1. the Forecasting Methodology based on mobile Markov model under a kind of space-time big data, it is characterised in that include the following steps：

Step 1：Denoising is carried out to the historical position data of collection；Denoising, filter are carried out to the historical position data collected Except interference data, dynamic mobile track is filtered out, retains static motion track；

Step 2：Clustering processing is carried out to the data of denoising；The static motion track obtained after denoising in the step 1 is led to Cross joint density clustering algorithm the clustering processing based on joint density is carried out to static motion track and obtain clustering cluster；

Step 3：Point of interest is established for clustering cluster；For the clustering cluster obtained in the step 2, extract mobile subscriber's Behavioural characteristic, so as to establish the point of interest of user；

Step 4：Denoising is carried out to point of interest；Point of interest in the step 3 is calculated, calculates each interest Radius, interval time and the density of point, while the motion track of each denoising to being included in point of interest clusters again Processing, further filters out the noise data in point of interest, retains real point of interest；

Step 5：Establish mobile Markov model；Shape is established for each really point of interest obtained in the step 4 State transition probability and state transition probability matrix；

Step 6：Predict the next position；After mobile user data is collected, handled through above-mentioned steps one~tetra-, extraction movement The point of interest of user, realizes according to the mobile Markov model established in the step 5 and mobile subscriber's the next position is carried out Prediction.
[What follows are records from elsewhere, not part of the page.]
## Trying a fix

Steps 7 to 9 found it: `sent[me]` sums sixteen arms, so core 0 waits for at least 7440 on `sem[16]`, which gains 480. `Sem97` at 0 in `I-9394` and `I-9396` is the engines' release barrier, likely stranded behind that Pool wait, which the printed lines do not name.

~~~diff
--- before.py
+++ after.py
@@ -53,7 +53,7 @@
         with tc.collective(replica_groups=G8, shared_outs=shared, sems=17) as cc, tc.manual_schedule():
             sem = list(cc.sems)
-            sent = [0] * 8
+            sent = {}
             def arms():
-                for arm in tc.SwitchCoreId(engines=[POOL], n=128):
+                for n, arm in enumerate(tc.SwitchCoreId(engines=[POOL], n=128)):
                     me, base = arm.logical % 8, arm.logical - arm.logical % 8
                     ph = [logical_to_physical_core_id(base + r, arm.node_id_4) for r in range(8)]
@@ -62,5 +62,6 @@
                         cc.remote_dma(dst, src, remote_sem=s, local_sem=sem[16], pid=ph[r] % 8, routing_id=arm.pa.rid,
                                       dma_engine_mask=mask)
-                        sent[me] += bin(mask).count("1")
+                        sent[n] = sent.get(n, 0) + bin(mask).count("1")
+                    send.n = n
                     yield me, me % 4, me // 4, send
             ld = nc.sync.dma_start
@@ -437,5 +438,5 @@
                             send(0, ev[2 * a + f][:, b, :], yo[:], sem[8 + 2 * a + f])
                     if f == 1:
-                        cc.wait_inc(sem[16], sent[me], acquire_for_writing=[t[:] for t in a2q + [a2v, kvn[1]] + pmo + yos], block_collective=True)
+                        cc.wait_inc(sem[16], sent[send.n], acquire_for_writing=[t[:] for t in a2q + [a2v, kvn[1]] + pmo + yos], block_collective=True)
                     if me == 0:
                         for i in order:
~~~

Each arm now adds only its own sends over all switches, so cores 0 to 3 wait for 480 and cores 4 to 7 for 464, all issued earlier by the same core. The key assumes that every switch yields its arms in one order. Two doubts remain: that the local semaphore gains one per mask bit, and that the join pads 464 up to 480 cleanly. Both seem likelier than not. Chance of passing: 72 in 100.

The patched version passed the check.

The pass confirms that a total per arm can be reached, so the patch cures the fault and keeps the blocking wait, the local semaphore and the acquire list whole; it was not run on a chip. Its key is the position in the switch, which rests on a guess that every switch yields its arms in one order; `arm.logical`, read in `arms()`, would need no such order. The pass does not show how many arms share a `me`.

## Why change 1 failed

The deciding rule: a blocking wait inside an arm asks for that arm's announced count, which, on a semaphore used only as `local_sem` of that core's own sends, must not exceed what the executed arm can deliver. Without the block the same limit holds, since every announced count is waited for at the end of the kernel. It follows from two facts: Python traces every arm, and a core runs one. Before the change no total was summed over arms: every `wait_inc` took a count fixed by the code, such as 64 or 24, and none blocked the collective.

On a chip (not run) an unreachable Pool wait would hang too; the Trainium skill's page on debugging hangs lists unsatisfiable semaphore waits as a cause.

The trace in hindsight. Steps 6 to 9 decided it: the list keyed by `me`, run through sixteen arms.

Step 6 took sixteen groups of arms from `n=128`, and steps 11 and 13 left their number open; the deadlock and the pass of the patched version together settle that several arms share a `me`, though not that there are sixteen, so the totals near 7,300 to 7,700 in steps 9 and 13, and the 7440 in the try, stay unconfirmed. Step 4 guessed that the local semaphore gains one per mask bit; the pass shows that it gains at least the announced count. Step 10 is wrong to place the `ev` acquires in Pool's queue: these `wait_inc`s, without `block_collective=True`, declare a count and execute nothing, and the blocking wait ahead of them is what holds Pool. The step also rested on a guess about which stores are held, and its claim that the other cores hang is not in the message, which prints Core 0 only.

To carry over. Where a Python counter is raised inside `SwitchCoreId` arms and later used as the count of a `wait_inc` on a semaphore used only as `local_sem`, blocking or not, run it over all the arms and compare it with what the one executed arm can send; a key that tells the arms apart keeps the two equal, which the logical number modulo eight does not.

2. the Forecasting Methodology based on mobile hidden Markov model under a kind of space-time big data according to claim 1, its It is characterized in that, the method for denoising is in the step 1：Retain static motion track, i.e., the speed of static motion track first Spend speed<δ, δ are a pre-defined constant；As the speed speed of motion track>δ, is dynamic mobile track, so that Delete all dynamic mobile tracks.

3. the Forecasting Methodology based on mobile hidden Markov model under a kind of space-time big data according to claim 1, its It is characterized in that, clustering cluster in the step 2 is closed and carries out class cluster merging, and the method that the class cluster merges is：Clustering cluster C₁= {c₁,c₃,c₇,c₉And clustering cluster C₂={ c₉,c₁₁,c₁₂, then the two clustering clusters merge into a clustering cluster：C₁∪C₂={ c₁, c₃,c₇,c₉,c₁₁,c₁₂}。